**Action item**
Every line below from the one containing "10. The other" through the one containing "Current Instruction I-72" must be transcribed exactly. Omit all lines outside that stretch.

[Stored records]

_ _ _ _ _ _ _

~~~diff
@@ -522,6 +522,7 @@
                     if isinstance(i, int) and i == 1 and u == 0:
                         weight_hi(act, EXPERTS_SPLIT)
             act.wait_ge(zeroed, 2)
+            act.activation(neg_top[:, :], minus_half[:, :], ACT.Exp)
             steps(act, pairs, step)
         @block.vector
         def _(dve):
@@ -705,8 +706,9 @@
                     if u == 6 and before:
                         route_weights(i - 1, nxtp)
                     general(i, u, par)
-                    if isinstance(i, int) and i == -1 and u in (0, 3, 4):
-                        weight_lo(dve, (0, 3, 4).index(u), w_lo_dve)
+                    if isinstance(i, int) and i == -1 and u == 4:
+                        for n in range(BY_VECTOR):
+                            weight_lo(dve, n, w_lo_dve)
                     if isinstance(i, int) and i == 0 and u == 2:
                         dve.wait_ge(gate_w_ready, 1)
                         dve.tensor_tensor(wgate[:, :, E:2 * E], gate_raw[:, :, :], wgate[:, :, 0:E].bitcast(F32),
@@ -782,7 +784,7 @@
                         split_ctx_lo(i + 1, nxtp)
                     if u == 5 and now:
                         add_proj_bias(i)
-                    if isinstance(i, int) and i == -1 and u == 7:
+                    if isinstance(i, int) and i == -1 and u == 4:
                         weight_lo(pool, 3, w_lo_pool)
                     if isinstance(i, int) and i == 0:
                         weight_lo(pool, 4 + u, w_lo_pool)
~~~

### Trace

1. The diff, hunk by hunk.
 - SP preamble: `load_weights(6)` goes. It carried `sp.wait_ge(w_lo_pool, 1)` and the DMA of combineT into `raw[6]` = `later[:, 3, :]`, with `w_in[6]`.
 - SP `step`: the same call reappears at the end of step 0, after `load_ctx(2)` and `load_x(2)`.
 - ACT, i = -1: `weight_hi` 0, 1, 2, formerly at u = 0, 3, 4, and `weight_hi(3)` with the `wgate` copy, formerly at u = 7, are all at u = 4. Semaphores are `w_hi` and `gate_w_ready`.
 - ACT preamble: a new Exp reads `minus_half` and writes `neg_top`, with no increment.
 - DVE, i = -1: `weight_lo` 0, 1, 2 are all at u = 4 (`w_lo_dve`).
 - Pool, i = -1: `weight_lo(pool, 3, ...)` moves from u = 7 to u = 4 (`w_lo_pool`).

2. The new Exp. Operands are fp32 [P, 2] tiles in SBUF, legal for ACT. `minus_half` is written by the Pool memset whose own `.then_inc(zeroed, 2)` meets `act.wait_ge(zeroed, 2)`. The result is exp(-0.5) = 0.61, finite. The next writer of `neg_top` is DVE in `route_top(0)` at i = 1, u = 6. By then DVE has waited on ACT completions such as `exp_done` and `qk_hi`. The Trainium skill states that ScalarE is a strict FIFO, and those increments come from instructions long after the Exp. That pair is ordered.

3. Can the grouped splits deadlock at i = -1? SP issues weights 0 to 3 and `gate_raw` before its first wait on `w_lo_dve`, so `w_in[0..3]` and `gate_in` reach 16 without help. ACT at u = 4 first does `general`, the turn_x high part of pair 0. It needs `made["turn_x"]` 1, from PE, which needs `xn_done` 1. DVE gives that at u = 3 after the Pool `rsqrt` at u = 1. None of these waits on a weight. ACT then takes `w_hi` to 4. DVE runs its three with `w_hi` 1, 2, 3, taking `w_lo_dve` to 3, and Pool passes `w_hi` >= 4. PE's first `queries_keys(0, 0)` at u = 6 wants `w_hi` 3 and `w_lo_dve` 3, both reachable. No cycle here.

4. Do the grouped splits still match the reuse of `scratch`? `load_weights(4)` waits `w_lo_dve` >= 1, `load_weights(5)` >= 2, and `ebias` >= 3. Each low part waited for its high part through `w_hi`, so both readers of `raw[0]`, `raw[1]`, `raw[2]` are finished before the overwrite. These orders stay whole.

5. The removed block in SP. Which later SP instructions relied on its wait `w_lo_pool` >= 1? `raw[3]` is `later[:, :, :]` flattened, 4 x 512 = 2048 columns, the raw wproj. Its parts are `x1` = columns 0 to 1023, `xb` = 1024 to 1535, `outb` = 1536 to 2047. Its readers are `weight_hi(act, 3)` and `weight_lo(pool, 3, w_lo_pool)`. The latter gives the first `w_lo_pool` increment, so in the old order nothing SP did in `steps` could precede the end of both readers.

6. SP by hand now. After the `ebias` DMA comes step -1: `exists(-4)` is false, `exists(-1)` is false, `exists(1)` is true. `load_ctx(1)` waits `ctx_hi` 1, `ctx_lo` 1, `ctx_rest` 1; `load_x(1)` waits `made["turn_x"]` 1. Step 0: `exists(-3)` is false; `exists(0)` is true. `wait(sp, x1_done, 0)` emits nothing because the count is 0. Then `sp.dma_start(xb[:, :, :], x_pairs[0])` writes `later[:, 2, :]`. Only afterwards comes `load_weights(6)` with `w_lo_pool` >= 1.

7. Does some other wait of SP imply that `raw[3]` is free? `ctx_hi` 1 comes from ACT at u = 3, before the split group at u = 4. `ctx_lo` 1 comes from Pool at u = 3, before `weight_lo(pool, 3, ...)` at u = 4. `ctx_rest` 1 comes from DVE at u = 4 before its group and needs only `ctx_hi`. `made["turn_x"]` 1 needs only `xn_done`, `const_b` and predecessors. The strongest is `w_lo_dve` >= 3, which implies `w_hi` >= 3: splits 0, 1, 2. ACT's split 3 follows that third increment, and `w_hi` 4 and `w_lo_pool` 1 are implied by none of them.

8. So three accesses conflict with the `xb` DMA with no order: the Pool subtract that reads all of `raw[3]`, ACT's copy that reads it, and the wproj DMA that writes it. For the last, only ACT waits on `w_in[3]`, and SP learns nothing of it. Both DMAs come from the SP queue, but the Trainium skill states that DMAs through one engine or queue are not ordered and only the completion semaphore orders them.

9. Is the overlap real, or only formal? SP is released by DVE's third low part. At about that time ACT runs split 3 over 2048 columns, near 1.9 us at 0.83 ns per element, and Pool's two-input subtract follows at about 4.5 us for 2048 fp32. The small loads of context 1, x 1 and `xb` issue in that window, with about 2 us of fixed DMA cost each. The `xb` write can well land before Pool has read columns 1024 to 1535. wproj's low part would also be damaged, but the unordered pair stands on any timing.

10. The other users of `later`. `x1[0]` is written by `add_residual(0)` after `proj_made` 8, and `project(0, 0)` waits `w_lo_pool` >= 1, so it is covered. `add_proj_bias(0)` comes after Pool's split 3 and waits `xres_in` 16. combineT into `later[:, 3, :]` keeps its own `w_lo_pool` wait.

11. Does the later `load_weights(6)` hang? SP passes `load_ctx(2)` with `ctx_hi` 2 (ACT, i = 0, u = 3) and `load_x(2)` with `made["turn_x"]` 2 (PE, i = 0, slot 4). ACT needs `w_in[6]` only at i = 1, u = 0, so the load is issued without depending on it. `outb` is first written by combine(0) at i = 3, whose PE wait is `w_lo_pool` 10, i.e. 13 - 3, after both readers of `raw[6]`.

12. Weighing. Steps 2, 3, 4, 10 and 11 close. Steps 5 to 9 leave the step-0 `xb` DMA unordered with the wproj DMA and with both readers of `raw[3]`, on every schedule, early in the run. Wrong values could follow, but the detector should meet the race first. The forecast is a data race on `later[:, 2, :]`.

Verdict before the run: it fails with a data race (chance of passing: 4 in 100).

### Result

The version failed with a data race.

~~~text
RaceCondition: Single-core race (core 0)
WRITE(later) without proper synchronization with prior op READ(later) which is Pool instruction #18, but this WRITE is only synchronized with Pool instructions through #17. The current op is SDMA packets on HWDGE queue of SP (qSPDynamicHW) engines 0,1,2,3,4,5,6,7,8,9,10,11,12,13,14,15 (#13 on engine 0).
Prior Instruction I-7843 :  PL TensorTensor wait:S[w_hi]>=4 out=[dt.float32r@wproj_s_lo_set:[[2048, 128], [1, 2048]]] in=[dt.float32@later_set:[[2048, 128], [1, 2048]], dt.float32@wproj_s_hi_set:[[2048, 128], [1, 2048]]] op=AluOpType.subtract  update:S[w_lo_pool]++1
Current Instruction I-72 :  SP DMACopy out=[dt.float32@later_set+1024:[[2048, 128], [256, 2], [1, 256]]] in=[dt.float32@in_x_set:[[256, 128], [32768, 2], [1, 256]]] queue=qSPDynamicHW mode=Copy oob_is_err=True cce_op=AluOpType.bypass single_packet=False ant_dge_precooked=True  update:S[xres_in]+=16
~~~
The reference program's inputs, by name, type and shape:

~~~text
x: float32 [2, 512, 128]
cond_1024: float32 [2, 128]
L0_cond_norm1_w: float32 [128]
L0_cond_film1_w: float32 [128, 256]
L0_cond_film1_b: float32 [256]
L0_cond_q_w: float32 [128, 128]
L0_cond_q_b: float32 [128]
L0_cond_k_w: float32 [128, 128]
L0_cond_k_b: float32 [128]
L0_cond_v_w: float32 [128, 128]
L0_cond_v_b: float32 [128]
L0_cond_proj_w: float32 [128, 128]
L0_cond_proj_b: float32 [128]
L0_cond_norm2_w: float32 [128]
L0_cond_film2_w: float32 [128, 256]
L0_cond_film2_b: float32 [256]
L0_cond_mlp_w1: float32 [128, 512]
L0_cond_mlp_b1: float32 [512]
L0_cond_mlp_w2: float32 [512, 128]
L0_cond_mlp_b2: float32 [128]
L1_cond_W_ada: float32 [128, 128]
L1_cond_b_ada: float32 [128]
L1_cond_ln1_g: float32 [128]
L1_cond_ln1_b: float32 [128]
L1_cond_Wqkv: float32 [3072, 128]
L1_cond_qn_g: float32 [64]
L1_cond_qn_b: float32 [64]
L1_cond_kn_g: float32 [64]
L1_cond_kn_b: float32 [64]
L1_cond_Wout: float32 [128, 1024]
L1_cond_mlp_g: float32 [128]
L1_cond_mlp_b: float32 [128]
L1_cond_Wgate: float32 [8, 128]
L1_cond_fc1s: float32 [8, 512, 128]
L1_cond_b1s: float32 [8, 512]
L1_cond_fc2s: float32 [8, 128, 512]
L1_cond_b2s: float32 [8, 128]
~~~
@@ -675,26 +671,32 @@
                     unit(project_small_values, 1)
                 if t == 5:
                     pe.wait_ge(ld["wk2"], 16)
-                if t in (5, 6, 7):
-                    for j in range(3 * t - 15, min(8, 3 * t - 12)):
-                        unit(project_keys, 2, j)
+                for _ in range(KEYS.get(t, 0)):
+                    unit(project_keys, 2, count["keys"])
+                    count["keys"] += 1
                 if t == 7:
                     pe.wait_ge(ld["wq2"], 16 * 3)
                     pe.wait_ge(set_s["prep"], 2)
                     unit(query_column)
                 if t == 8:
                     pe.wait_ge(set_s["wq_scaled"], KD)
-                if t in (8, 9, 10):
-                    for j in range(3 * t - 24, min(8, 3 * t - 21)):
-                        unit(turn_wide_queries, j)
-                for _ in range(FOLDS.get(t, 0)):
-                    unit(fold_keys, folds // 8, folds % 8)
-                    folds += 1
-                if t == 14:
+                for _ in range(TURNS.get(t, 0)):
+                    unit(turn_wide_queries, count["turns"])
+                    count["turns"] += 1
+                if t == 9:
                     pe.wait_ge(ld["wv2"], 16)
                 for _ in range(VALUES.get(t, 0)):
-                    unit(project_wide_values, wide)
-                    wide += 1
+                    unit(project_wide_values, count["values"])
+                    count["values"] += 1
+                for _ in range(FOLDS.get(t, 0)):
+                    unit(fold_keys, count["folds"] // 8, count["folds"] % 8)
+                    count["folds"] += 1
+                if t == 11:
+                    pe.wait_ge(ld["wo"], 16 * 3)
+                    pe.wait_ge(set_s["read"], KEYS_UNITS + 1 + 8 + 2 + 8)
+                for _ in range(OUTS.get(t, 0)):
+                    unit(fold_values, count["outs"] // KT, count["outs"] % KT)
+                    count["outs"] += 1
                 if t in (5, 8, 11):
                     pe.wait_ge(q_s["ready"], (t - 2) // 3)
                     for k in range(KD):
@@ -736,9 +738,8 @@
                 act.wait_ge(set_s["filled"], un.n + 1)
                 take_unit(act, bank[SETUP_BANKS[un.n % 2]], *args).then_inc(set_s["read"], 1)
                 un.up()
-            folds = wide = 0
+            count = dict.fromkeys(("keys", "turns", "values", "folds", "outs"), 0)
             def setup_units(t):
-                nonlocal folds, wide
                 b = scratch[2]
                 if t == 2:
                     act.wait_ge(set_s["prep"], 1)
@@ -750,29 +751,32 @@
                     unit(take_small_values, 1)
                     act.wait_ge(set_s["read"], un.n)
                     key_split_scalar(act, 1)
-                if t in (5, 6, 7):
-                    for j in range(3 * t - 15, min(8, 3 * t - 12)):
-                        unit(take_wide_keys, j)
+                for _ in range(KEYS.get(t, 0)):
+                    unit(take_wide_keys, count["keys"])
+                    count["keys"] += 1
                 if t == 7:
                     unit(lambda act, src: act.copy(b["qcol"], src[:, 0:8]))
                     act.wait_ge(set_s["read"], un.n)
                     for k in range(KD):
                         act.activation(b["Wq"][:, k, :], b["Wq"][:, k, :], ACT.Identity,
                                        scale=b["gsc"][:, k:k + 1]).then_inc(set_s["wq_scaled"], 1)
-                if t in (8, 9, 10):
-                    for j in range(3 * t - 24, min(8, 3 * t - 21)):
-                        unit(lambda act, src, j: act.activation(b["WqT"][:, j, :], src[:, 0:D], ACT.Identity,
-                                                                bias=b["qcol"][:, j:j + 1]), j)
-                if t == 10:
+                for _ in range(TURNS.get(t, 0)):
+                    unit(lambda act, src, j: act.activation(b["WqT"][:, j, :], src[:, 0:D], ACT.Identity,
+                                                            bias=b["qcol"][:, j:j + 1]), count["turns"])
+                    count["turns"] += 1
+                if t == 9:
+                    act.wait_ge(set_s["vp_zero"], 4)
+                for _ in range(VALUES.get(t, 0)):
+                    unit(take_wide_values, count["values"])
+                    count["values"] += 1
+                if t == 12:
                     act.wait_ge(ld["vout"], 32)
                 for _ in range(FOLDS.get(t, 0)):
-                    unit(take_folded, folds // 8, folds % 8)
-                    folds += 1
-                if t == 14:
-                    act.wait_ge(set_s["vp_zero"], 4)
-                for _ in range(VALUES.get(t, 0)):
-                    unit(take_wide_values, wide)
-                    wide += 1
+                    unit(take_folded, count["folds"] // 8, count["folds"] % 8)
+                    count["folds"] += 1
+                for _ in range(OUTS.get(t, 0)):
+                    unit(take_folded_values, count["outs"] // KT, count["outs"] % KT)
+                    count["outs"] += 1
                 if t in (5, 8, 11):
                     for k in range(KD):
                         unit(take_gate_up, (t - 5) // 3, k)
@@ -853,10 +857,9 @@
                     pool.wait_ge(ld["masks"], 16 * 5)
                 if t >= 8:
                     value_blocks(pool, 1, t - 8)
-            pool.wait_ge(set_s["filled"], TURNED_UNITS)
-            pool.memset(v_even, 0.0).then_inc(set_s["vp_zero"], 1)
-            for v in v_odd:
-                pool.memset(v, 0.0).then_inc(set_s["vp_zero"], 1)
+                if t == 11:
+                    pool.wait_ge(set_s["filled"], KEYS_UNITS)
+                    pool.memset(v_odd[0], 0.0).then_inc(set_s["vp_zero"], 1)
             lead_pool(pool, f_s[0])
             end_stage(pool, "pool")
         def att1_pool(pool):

_ _ _ _ _ _ _

**Solved exercise**
10. The other users of `later`. `x1[0]` is written by `add_residual(0)` after `proj_made` 8, and `project(0, 0)` waits `w_lo_pool` >= 1, so it is covered. `add_proj_bias(0)` comes after Pool's split 3 and waits `xres_in` 16. combineT into `later[:, 3, :]` keeps its own `w_lo_pool` wait.

11. Does the later `load_weights(6)` hang? SP passes `load_ctx(2)` with `ctx_hi` 2 (ACT, i = 0, u = 3) and `load_x(2)` with `made["turn_x"]` 2 (PE, i = 0, slot 4). ACT needs `w_in[6]` only at i = 1, u = 0, so the load is issued without depending on it. `outb` is first written by combine(0) at i = 3, whose PE wait is `w_lo_pool` 10, i.e. 13 - 3, after both readers of `raw[6]`.

12. Weighing. Steps 2, 3, 4, 10 and 11 close. Steps 5 to 9 leave the step-0 `xb` DMA unordered with the wproj DMA and with both readers of `raw[3]`, on every schedule, early in the run. Wrong values could follow, but the detector should meet the race first. The forecast is a data race on `later[:, 2, :]`.

Verdict before the run: it fails with a data race (chance of passing: 4 in 100).

### Result

The version failed with a data race.

~~~text
RaceCondition: Single-core race (core 0)
WRITE(later) without proper synchronization with prior op READ(later) which is Pool instruction #18, but this WRITE is only synchronized with Pool instructions through #17. The current op is SDMA packets on HWDGE queue of SP (qSPDynamicHW) engines 0,1,2,3,4,5,6,7,8,9,10,11,12,13,14,15 (#13 on engine 0).
Prior Instruction I-7843 :  PL TensorTensor wait:S[w_hi]>=4 out=[dt.float32r@wproj_s_lo_set:[[2048, 128], [1, 2048]]] in=[dt.float32@later_set:[[2048, 128], [1, 2048]], dt.float32@wproj_s_hi_set:[[2048, 128], [1, 2048]]] op=AluOpType.subtract  update:S[w_lo_pool]++1
Current Instruction I-72 :  SP DMACopy out=[dt.float32@later_set+1024:[[2048, 128], [256, 2], [1, 256]]] in=[dt.float32@in_x_set:[[256, 128], [32768, 2], [1, 256]]] queue=qSPDynamicHW mode=Copy oob_is_err=True cce_op=AluOpType.bypass single_packet=False ant_dge_precooked=True  update:S[xres_in]+=16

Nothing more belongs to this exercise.